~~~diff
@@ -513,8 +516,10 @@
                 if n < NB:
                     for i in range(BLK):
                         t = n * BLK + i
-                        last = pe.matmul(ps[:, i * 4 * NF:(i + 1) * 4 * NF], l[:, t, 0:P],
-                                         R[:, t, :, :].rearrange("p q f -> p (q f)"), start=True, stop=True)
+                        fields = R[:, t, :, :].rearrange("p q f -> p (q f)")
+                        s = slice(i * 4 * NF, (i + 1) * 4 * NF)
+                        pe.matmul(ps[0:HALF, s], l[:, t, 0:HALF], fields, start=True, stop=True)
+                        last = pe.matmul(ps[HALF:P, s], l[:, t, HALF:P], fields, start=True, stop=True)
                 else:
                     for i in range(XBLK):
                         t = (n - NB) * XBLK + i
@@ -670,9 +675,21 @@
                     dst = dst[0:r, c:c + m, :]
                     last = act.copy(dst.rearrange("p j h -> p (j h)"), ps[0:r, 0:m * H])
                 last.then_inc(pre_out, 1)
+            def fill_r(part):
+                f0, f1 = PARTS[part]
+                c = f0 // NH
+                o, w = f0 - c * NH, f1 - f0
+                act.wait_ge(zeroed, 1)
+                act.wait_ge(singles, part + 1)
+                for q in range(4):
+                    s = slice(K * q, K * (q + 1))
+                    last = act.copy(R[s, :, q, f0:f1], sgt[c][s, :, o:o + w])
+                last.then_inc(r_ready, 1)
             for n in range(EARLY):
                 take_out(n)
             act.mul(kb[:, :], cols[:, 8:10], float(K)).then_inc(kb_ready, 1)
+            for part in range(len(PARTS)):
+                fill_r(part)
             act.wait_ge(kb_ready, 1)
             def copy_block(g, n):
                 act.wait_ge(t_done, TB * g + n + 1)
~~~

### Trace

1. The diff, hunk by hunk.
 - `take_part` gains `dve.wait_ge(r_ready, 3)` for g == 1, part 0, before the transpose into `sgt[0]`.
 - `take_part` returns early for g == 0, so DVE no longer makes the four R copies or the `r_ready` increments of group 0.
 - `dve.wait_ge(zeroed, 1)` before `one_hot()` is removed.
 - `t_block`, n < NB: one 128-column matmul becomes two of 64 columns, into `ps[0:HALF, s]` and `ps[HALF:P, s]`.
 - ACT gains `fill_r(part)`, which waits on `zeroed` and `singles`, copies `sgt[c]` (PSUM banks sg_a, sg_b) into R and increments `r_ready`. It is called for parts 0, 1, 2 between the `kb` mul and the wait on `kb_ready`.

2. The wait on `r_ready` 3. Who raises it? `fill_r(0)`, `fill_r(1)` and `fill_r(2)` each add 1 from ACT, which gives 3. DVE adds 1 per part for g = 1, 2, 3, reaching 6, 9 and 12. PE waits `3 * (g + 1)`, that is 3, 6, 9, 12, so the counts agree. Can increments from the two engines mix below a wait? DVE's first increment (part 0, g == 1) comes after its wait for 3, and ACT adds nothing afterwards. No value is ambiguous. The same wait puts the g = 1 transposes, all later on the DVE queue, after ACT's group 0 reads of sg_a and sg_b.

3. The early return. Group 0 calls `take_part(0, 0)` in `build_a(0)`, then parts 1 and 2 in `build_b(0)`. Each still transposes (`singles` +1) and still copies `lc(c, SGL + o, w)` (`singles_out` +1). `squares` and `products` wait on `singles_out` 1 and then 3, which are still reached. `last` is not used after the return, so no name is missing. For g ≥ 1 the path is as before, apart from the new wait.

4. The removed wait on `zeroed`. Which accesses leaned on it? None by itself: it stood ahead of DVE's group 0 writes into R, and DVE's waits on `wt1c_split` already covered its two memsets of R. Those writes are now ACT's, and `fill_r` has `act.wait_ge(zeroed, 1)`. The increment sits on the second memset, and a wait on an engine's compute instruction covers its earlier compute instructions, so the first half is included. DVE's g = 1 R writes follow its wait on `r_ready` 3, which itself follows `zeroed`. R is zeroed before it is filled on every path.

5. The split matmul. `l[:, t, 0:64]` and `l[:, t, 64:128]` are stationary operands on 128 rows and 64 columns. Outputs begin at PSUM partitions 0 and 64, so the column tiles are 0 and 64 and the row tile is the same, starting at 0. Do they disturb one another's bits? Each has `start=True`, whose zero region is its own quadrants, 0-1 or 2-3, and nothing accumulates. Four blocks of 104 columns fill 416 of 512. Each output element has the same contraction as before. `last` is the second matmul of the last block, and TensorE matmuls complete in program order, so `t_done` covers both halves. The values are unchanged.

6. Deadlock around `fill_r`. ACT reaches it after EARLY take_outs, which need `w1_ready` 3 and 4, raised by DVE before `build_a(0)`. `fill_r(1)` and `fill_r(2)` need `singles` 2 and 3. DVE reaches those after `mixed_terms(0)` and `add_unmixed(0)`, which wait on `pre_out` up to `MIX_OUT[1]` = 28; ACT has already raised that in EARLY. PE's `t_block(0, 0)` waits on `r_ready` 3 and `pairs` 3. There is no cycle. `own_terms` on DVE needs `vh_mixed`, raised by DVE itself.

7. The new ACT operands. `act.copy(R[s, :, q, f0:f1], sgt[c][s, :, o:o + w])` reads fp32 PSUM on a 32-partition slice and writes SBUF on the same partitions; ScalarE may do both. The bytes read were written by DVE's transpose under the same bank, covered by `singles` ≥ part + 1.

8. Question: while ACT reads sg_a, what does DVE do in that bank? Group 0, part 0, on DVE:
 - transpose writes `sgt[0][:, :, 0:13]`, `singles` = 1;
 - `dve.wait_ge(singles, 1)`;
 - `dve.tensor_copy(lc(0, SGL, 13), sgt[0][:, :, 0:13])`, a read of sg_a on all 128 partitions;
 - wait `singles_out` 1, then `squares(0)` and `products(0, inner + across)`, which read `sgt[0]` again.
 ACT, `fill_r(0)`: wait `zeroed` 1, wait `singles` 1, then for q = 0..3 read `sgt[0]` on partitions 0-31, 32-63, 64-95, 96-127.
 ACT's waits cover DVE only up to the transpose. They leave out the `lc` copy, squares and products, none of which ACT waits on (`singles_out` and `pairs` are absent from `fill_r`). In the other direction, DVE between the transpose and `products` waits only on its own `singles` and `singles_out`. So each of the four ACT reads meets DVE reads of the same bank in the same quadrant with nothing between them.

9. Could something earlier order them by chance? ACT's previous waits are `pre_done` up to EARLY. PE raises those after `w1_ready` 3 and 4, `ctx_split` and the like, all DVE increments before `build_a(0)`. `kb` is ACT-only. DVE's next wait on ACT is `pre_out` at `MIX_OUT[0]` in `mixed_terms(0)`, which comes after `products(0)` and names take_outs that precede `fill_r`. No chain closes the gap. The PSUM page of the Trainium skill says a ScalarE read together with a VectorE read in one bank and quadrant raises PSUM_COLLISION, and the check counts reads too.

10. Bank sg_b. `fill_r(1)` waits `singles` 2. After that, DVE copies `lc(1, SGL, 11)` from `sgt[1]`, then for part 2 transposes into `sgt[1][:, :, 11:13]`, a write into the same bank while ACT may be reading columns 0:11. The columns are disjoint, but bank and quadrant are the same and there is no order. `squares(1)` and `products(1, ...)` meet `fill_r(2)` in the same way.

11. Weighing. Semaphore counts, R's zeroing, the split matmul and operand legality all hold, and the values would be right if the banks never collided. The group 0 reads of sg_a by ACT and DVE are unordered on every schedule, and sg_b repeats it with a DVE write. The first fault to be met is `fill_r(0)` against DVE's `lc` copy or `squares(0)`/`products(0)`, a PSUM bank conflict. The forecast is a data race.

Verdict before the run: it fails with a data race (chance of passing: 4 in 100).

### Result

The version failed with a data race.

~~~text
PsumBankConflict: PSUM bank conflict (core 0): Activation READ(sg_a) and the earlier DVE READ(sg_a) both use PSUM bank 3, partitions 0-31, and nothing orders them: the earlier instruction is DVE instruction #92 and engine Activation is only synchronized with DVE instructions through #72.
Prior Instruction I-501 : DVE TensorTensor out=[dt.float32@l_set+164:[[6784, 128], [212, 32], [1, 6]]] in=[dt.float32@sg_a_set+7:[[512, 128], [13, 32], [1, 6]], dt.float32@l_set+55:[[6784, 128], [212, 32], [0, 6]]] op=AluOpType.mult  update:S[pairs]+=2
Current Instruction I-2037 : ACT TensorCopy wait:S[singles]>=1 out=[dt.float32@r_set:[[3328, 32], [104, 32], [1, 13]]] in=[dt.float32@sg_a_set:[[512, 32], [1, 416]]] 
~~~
---
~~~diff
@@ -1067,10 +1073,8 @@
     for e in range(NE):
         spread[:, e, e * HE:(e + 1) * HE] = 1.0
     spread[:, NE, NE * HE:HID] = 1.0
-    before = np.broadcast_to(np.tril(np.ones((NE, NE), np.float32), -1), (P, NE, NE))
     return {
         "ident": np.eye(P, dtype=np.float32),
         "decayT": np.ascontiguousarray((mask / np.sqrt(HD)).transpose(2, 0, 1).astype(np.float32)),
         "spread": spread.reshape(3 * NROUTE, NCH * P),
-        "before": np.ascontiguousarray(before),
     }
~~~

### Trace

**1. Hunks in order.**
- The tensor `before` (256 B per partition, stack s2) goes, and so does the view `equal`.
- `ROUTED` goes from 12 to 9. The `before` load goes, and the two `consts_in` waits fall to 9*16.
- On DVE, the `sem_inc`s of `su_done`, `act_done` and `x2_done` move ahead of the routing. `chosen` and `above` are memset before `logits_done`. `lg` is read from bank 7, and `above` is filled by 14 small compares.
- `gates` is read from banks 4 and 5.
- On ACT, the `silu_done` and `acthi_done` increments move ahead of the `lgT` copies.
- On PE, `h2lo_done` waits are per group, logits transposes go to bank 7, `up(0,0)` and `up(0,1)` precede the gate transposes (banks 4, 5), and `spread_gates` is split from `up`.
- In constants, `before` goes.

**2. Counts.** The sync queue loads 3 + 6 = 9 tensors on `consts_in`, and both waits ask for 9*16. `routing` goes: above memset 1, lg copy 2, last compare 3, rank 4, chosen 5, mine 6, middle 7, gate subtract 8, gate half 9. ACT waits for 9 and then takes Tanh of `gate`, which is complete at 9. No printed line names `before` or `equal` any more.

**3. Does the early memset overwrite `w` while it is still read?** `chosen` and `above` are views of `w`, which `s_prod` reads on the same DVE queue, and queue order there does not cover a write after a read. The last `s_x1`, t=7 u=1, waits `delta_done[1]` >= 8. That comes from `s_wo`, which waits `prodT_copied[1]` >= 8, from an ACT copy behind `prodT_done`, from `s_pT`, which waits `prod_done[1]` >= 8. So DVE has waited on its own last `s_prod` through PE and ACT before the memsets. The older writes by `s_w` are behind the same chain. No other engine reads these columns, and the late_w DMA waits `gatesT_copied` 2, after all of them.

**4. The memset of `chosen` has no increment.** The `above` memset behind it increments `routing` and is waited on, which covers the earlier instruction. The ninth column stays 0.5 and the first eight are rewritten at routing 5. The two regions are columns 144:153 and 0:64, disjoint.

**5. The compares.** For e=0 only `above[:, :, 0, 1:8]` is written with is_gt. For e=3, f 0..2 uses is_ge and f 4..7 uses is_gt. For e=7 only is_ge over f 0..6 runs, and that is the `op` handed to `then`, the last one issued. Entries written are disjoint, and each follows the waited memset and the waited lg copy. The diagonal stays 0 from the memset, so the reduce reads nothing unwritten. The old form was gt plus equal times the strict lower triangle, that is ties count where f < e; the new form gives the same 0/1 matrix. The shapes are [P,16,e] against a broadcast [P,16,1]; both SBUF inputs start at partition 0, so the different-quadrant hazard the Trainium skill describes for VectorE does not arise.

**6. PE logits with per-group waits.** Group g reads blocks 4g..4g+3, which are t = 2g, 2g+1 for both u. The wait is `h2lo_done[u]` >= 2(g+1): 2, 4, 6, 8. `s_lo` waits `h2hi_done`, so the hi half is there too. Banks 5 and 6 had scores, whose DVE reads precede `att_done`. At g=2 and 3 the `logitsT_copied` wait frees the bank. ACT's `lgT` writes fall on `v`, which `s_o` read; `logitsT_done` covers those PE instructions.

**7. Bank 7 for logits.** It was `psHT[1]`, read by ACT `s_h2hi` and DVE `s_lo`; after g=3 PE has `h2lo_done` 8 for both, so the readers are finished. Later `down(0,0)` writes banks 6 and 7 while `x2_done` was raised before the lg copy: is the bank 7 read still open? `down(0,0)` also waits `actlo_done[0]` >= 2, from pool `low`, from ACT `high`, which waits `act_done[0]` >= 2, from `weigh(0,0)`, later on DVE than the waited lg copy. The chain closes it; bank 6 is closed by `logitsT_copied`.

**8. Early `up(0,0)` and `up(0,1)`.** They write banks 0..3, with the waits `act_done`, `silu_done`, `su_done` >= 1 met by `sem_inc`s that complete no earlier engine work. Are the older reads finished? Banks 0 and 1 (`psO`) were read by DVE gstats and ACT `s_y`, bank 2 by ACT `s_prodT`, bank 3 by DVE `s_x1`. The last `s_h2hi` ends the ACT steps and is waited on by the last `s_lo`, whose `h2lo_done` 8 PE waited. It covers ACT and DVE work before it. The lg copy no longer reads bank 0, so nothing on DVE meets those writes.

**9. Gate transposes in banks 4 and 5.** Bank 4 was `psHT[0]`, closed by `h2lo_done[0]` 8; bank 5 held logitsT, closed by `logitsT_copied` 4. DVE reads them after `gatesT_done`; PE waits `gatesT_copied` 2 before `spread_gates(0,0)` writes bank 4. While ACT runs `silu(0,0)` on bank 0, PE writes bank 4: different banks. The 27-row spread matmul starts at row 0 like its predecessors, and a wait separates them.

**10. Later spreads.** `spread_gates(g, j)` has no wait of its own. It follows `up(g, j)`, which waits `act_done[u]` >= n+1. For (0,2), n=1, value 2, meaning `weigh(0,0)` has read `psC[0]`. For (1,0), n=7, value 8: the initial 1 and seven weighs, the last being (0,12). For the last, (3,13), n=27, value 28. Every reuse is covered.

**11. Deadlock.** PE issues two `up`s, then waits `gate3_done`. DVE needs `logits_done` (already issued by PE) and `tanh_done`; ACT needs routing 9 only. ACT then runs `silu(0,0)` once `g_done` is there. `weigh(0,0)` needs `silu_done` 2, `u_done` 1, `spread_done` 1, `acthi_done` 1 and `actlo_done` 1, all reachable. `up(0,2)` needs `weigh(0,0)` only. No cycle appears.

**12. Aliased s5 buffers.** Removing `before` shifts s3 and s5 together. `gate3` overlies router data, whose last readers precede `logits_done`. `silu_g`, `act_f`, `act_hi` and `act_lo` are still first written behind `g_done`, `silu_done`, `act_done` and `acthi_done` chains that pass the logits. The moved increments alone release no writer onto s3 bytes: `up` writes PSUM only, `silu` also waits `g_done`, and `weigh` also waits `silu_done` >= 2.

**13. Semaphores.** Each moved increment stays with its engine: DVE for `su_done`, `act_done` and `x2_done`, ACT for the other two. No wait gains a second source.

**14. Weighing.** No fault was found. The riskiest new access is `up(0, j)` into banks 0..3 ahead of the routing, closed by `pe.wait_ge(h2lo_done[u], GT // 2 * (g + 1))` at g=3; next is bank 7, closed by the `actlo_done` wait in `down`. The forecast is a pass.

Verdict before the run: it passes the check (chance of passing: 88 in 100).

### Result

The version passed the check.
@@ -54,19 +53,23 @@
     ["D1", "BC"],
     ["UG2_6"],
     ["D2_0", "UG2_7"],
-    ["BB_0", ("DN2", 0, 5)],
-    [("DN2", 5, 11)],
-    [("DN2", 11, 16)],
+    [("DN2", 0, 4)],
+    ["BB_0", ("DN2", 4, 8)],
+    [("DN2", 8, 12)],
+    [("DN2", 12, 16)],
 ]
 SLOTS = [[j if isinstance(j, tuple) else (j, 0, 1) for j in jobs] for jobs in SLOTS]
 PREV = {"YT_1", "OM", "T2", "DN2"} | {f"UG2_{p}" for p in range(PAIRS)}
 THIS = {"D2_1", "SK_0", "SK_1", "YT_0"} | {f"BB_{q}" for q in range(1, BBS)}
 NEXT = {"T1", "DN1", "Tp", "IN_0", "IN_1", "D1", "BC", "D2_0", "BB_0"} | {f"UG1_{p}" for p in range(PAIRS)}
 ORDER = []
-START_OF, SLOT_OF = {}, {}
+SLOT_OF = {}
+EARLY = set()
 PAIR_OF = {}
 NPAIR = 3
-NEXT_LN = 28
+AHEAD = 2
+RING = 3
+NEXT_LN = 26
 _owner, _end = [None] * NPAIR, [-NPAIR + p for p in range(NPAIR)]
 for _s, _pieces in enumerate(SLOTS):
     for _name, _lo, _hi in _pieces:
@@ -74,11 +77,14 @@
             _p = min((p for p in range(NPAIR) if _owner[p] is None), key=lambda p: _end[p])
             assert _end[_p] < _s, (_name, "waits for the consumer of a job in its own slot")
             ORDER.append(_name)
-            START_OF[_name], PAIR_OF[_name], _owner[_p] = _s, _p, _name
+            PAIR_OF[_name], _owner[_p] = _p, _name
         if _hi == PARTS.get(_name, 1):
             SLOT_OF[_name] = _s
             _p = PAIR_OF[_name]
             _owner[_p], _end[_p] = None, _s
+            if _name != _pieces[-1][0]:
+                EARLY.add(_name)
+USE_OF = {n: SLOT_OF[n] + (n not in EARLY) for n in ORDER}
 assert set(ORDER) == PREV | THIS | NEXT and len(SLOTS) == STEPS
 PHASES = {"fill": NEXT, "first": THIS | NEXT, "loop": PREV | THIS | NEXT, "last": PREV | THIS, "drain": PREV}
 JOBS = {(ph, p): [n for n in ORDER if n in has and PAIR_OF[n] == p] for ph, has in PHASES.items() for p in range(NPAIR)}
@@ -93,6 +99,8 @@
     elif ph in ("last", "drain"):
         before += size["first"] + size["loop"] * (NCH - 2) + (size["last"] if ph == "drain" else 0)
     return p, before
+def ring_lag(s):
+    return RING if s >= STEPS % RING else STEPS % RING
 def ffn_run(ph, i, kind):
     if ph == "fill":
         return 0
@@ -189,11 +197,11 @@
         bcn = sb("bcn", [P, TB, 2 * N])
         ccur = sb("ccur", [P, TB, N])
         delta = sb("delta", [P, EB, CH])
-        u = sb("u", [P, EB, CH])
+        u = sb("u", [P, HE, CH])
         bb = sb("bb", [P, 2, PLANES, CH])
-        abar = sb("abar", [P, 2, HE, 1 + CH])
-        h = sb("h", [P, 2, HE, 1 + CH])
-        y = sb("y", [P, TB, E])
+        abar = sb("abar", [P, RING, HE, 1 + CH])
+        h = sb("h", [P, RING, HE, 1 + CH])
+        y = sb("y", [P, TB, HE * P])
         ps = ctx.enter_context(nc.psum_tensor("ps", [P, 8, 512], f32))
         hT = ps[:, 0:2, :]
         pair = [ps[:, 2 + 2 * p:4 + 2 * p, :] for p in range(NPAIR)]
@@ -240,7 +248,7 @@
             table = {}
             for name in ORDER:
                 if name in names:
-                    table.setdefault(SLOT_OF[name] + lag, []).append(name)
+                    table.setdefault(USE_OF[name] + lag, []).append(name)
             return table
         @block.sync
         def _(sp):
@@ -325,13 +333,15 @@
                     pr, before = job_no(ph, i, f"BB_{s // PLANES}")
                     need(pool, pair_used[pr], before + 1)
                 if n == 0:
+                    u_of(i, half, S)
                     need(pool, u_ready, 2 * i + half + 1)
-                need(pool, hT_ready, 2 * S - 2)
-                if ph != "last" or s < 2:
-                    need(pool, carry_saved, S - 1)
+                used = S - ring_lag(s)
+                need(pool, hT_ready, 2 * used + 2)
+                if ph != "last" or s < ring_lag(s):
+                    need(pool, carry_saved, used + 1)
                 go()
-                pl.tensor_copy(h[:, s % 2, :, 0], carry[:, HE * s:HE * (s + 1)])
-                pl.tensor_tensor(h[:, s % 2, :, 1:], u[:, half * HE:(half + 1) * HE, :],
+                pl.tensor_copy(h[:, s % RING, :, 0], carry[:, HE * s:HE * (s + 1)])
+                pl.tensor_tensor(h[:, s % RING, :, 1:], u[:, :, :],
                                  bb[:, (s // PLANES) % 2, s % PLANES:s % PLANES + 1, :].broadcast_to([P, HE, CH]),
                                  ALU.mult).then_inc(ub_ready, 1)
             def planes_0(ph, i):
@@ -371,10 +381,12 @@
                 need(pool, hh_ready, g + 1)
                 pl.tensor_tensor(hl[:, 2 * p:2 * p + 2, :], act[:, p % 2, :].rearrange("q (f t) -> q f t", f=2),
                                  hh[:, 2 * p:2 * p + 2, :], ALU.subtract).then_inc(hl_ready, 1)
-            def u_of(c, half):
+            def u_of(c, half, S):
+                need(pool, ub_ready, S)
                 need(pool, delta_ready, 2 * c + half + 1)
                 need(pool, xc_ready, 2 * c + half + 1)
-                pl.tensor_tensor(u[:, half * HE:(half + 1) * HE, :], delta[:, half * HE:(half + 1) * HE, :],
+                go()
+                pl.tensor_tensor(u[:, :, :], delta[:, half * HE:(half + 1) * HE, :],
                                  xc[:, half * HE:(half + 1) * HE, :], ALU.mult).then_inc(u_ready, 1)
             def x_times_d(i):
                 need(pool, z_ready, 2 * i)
...
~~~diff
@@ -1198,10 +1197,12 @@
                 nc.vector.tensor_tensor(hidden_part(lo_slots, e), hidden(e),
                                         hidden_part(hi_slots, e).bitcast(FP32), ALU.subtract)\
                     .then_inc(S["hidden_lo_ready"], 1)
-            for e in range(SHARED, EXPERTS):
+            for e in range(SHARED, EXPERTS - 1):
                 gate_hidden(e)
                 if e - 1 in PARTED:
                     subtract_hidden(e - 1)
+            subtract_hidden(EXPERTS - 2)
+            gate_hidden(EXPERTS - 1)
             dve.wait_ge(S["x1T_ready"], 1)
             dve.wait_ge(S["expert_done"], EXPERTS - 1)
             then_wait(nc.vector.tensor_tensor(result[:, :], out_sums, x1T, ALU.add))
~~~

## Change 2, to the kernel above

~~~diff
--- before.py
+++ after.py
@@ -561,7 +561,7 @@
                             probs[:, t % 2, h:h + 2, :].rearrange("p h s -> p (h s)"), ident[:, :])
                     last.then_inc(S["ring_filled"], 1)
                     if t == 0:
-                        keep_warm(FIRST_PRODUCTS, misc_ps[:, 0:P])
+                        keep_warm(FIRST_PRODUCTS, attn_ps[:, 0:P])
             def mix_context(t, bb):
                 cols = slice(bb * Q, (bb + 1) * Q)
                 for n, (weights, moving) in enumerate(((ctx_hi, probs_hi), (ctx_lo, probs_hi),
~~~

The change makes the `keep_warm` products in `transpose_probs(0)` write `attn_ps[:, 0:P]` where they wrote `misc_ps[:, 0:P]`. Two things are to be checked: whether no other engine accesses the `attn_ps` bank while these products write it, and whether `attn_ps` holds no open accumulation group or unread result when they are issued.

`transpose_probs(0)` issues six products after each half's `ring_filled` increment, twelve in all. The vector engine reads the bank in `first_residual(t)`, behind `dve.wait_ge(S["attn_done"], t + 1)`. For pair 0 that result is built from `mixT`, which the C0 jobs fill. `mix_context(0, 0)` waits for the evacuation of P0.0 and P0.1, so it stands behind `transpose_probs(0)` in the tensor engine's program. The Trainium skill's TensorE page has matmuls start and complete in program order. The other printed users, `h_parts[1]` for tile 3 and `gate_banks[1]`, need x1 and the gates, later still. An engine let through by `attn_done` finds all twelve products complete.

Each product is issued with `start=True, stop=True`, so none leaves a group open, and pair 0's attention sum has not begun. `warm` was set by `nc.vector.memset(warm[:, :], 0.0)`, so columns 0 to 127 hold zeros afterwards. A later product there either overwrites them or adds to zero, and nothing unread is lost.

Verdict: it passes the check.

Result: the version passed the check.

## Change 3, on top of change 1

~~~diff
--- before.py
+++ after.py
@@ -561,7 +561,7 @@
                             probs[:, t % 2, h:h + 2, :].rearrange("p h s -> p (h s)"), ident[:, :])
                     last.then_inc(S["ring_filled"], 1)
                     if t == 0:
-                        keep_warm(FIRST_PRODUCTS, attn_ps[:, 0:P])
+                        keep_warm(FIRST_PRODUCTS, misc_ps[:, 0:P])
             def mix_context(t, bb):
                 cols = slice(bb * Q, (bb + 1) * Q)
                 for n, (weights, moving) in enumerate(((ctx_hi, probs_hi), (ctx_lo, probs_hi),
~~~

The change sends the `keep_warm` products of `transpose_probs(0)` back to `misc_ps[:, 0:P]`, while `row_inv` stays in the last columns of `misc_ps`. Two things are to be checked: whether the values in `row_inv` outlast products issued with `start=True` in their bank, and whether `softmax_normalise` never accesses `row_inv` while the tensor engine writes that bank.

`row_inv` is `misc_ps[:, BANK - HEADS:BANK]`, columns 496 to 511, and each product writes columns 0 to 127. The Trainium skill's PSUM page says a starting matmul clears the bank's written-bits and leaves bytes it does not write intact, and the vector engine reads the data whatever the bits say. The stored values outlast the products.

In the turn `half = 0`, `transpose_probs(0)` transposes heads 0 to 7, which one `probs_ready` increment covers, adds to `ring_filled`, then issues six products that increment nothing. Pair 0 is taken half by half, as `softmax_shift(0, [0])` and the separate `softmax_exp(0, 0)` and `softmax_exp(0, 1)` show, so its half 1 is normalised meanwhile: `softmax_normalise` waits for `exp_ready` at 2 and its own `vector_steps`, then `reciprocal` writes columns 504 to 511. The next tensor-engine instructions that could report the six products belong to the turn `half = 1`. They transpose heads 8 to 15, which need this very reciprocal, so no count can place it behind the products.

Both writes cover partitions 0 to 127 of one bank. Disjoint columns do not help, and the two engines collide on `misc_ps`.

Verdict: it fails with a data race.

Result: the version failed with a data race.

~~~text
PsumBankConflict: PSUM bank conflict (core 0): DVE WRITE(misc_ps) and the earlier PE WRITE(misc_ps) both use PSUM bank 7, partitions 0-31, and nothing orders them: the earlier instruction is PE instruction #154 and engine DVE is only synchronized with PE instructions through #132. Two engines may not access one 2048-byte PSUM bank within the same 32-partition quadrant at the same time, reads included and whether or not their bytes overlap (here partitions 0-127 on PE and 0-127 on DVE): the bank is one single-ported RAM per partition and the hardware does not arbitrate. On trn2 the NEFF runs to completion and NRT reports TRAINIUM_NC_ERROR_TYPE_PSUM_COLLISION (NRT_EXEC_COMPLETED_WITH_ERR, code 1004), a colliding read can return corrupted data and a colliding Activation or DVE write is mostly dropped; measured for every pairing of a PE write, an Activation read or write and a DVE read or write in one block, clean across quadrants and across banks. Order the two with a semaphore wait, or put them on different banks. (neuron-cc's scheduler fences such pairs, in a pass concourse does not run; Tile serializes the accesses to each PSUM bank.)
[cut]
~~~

» Instructions to follow:
Copy out, word for word, the part of the entries above that begins at the line with "and 0:64, disjoint." and ends at the line with "7 for logits.**", including both.

» Exercise response:
**4. The memset of `chosen` has no increment.** The `above` memset behind it increments `routing` and is waited on, which covers the earlier instruction. The ninth column stays 0.5 and the first eight are rewritten at routing 5. The two regions are columns 144:153 and 0:64, disjoint.

**5. The compares.** For e=0 only `above[:, :, 0, 1:8]` is written with is_gt. For e=3, f 0..2 uses is_ge and f 4..7 uses is_gt. For e=7 only is_ge over f 0..6 runs, and that is the `op` handed to `then`, the last one issued. Entries written are disjoint, and each follows the waited memset and the waited lg copy. The diagonal stays 0 from the memset, so the reduce reads nothing unwritten. The old form was gt plus equal times the strict lower triangle, that is ties count where f < e; the new form gives the same 0/1 matrix. The shapes are [P,16,e] against a broadcast [P,16,1]; both SBUF inputs start at partition 0, so the different-quadrant hazard the Trainium skill describes for VectorE does not arise.

**6. PE logits with per-group waits.** Group g reads blocks 4g..4g+3, which are t = 2g, 2g+1 for both u. The wait is `h2lo_done[u]` >= 2(g+1): 2, 4, 6, 8. `s_lo` waits `h2hi_done`, so the hi half is there too. Banks 5 and 6 had scores, whose DVE reads precede `att_done`. At g=2 and 3 the `logitsT_copied` wait frees the bank. ACT's `lgT` writes fall on `v`, which `s_o` read; `logitsT_done` covers those PE instructions.

**7. Bank 7 for logits.** It was `psHT[1]`, read by ACT `s_h2hi` and DVE `s_lo`; after g=3 PE has `h2lo_done` 8 for both, so the readers are finished. Later `down(0,0)` writes banks 6 and 7 while `x2_done` was raised before the lg copy: is the bank 7 read still open? `down(0,0)` also waits `actlo_done[0]` >= 2, from pool `low`, from ACT `high`, which waits `act_done[0]` >= 2, from `weigh(0,0)`, later on DVE than the waited lg copy. The chain closes it; bank 6 is closed by `logitsT_copied`.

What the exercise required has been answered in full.